Вернулись они в расположение своего батальона на немецкой легковушке, которая  тоже  оказалась исправной, с пулеметом. Такой машиной Игорь еще не управлял.


Привыкнуть к войне, наверное, невозможно совсем и все же каждый боец не раз задумывался о своем положении, о друзьях-товарищах и о тех или иных условиях выживания в различных родах войск. Игорю нравилось, что их пехоту называли «царицей полей». Если артиллерия считалась «богом войны» и вечно грохотало как Марс на небесах, то от «царицы полей» веяло романтикой, покоем мирного времени. Однако, он считал, что трагического в его службе больше чем где-либо. На транспорте ему приходилось ездить очень редко в качестве пассажира, на небольшие расстояния, а пешком за три  года прошагал сотни и сотни километров. Он месил землю, износив множество пар сапог или мял снег на лыжах, пока на территории Польши случайно не прознали о его начале службы на бронеавтомобиле. Теперь Игорь возил командный состав из штаба полка и  имел возможность, задумавшись оглянуться назад.

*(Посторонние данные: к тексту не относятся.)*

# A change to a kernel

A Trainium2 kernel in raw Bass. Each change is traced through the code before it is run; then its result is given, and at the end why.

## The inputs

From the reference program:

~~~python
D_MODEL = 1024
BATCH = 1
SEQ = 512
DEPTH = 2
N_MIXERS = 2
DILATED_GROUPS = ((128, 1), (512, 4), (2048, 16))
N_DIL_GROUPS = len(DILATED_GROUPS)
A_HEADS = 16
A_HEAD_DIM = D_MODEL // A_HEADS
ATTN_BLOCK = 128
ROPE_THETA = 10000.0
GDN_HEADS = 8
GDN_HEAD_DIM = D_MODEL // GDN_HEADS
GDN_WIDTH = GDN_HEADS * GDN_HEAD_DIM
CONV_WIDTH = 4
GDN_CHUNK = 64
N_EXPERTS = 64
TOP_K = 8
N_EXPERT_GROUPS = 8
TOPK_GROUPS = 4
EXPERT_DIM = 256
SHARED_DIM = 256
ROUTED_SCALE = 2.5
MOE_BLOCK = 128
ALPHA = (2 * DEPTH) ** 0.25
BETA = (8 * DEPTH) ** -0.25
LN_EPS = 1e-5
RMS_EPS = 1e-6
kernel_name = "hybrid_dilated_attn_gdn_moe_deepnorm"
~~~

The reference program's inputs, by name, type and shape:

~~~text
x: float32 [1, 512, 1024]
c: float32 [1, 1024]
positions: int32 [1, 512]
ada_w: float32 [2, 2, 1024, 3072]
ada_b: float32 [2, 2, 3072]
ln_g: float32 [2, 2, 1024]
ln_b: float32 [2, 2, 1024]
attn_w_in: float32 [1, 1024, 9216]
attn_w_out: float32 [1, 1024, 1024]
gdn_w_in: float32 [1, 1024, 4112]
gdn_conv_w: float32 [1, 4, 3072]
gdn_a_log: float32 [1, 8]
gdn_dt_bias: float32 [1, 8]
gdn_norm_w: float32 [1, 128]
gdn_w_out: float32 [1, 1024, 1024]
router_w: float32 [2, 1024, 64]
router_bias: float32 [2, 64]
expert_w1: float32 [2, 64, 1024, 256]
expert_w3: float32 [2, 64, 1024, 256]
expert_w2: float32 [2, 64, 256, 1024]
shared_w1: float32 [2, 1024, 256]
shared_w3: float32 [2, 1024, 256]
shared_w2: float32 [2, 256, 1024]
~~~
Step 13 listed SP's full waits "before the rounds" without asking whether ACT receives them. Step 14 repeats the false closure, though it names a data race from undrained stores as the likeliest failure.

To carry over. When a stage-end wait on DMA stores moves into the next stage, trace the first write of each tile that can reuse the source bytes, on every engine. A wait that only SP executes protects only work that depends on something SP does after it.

Самым тяжелым из всего, как он считал,  были лыжные атаки. В отличие от наступлений при освобождении крупных городов, их посылали на маленькие населенные пункты, где артиллерию применяли очень редко, а самолеты могли разбомбить разве что по ошибке или когда вызовешь огонь на себя. Дважды он лично расстреливал немцев, уже готовых сдаться в плен. Жалел об этом ужасно, но знал, что не сдержится и в третий раз. Уж больно зверствовали фашисты, покидая деревни и села. Сёла с одними лишь торчащими печками видели множество раз и привыкли. Но нередко приходилось ворваться в деревни, где на виселицах и просто на деревьях качались еще не остывшие трупы  всех жителей. Фашисты, когда спешили,  сгоняли всех в одно место, расстреливали и забивали трупами колодцы. И не было для них никакой разницы кто перед ними: старуха или двухлетний ребенок.

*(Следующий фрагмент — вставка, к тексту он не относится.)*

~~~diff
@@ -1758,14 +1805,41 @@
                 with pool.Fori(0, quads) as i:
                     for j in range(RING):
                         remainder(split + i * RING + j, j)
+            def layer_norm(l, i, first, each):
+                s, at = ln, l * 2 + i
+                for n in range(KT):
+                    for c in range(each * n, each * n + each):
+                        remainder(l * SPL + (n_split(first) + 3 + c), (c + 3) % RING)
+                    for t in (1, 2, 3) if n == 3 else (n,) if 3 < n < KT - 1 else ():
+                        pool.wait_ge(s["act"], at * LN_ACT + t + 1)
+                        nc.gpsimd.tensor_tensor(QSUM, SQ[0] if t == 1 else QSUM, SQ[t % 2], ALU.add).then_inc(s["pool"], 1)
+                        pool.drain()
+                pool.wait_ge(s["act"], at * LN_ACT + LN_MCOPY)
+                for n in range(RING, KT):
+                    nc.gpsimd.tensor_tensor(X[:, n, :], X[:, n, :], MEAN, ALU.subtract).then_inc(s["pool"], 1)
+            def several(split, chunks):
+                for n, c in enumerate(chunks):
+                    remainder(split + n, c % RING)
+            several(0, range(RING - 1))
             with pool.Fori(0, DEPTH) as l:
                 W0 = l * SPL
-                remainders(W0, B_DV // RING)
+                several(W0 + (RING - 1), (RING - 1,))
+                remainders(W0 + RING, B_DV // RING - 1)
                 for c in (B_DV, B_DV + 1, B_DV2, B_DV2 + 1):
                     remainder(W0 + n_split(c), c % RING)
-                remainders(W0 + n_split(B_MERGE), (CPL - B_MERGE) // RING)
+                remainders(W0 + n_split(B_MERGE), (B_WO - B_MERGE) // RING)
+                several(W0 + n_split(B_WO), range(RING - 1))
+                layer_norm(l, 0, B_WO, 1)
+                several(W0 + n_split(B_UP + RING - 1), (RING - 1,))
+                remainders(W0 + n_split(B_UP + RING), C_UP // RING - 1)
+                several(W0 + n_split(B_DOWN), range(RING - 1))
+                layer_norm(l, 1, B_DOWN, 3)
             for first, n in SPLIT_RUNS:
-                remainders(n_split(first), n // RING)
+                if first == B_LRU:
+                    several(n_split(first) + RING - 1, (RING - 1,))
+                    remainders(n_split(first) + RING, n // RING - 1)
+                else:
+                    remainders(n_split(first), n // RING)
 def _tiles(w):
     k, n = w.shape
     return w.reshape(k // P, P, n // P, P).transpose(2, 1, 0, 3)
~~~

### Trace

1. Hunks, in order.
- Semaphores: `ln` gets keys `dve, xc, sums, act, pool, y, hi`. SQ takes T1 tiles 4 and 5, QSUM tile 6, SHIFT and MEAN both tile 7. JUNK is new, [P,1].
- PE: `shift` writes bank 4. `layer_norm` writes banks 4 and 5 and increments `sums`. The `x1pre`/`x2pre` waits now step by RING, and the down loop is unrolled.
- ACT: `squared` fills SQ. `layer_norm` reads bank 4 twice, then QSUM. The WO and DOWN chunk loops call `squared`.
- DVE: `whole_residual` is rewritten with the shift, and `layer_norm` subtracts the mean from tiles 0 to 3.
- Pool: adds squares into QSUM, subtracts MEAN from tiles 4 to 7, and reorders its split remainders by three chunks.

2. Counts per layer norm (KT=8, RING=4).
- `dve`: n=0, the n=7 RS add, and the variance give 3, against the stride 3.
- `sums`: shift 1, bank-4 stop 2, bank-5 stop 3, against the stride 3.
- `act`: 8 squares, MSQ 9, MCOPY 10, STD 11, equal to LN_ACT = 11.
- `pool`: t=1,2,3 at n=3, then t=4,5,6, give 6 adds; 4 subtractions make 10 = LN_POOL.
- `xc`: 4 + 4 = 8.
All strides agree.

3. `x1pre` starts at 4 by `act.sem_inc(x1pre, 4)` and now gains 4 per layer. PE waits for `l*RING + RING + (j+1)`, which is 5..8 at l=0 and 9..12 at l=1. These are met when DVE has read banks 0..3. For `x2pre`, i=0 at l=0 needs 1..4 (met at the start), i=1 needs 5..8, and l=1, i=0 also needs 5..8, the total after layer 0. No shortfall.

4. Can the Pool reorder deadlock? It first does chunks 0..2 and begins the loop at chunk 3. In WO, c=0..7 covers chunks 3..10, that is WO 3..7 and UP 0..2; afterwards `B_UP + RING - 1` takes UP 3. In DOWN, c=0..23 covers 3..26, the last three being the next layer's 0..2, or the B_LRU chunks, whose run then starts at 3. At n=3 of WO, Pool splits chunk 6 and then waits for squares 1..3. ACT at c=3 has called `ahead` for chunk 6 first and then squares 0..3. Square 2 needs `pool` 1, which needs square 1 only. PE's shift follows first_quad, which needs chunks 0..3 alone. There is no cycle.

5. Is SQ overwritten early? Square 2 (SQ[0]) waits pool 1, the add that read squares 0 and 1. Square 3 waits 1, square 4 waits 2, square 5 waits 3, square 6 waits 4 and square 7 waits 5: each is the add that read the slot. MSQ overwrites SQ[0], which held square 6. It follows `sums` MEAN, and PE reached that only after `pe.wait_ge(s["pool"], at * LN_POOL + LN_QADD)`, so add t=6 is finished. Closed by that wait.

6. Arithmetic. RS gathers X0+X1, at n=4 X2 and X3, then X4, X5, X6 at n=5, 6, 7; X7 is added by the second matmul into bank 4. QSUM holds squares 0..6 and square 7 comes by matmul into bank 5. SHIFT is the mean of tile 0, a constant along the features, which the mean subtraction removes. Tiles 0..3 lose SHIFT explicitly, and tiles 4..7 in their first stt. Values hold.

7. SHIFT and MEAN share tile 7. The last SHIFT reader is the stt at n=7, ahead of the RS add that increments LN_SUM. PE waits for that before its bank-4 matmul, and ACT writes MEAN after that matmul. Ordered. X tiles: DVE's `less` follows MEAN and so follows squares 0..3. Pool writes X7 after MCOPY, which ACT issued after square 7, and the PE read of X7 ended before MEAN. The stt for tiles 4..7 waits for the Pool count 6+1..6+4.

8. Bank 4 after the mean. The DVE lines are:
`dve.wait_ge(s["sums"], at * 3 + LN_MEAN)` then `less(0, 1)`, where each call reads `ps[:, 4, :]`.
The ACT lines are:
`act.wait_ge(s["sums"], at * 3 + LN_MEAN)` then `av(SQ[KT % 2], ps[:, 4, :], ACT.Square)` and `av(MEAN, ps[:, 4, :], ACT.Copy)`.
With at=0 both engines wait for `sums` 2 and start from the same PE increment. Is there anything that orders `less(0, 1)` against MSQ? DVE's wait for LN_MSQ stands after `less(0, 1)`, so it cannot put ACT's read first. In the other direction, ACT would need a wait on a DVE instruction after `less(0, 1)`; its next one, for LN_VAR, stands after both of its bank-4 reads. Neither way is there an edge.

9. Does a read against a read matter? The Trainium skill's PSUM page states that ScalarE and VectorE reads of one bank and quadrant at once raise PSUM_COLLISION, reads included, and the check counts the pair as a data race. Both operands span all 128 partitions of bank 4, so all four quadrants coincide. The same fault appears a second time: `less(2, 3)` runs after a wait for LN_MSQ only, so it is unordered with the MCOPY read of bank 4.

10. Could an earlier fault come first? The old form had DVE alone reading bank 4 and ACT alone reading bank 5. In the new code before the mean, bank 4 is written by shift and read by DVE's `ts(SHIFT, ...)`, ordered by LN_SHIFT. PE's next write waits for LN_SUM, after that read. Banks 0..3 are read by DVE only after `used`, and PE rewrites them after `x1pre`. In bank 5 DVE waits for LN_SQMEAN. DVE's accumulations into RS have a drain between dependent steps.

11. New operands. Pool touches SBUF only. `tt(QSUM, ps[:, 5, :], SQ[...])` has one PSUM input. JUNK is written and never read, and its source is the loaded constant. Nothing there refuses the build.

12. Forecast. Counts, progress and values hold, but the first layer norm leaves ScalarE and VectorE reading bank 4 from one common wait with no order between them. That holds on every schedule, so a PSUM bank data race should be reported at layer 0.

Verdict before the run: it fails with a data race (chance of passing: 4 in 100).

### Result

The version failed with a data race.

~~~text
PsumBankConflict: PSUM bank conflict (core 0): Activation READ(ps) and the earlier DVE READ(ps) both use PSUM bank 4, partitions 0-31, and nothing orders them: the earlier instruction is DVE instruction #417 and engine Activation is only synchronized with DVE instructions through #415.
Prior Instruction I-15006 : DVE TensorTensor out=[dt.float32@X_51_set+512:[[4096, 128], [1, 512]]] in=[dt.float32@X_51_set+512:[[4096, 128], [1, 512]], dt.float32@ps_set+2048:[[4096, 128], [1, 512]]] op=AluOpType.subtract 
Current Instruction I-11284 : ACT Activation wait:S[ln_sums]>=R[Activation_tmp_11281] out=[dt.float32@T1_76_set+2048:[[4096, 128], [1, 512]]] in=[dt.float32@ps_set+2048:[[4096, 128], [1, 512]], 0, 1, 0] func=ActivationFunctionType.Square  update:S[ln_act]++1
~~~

Часто вспоминал Колю Смольникова, которого тяжелораненого отправили в тыл на территории Белоруссии. Сам окончил войну в Чехословакии, имея на счету семь легких пулевых ран. Все смеялись, что пули к нему «липнут», поскольку ни одного осколочного ранения не имел, и все ранения были легкими.
Когда интересовались его военным прошлым, Игорь подражая Смольникову, отвечал с ухмылкой : «Я – боец самой первой Победы  над Гитлером», имея в виду Парад 1941 года. А когда спрашивали «Под Москвой, что ли начинал?, то отвечал важно « А что? И там пришлось участвовать».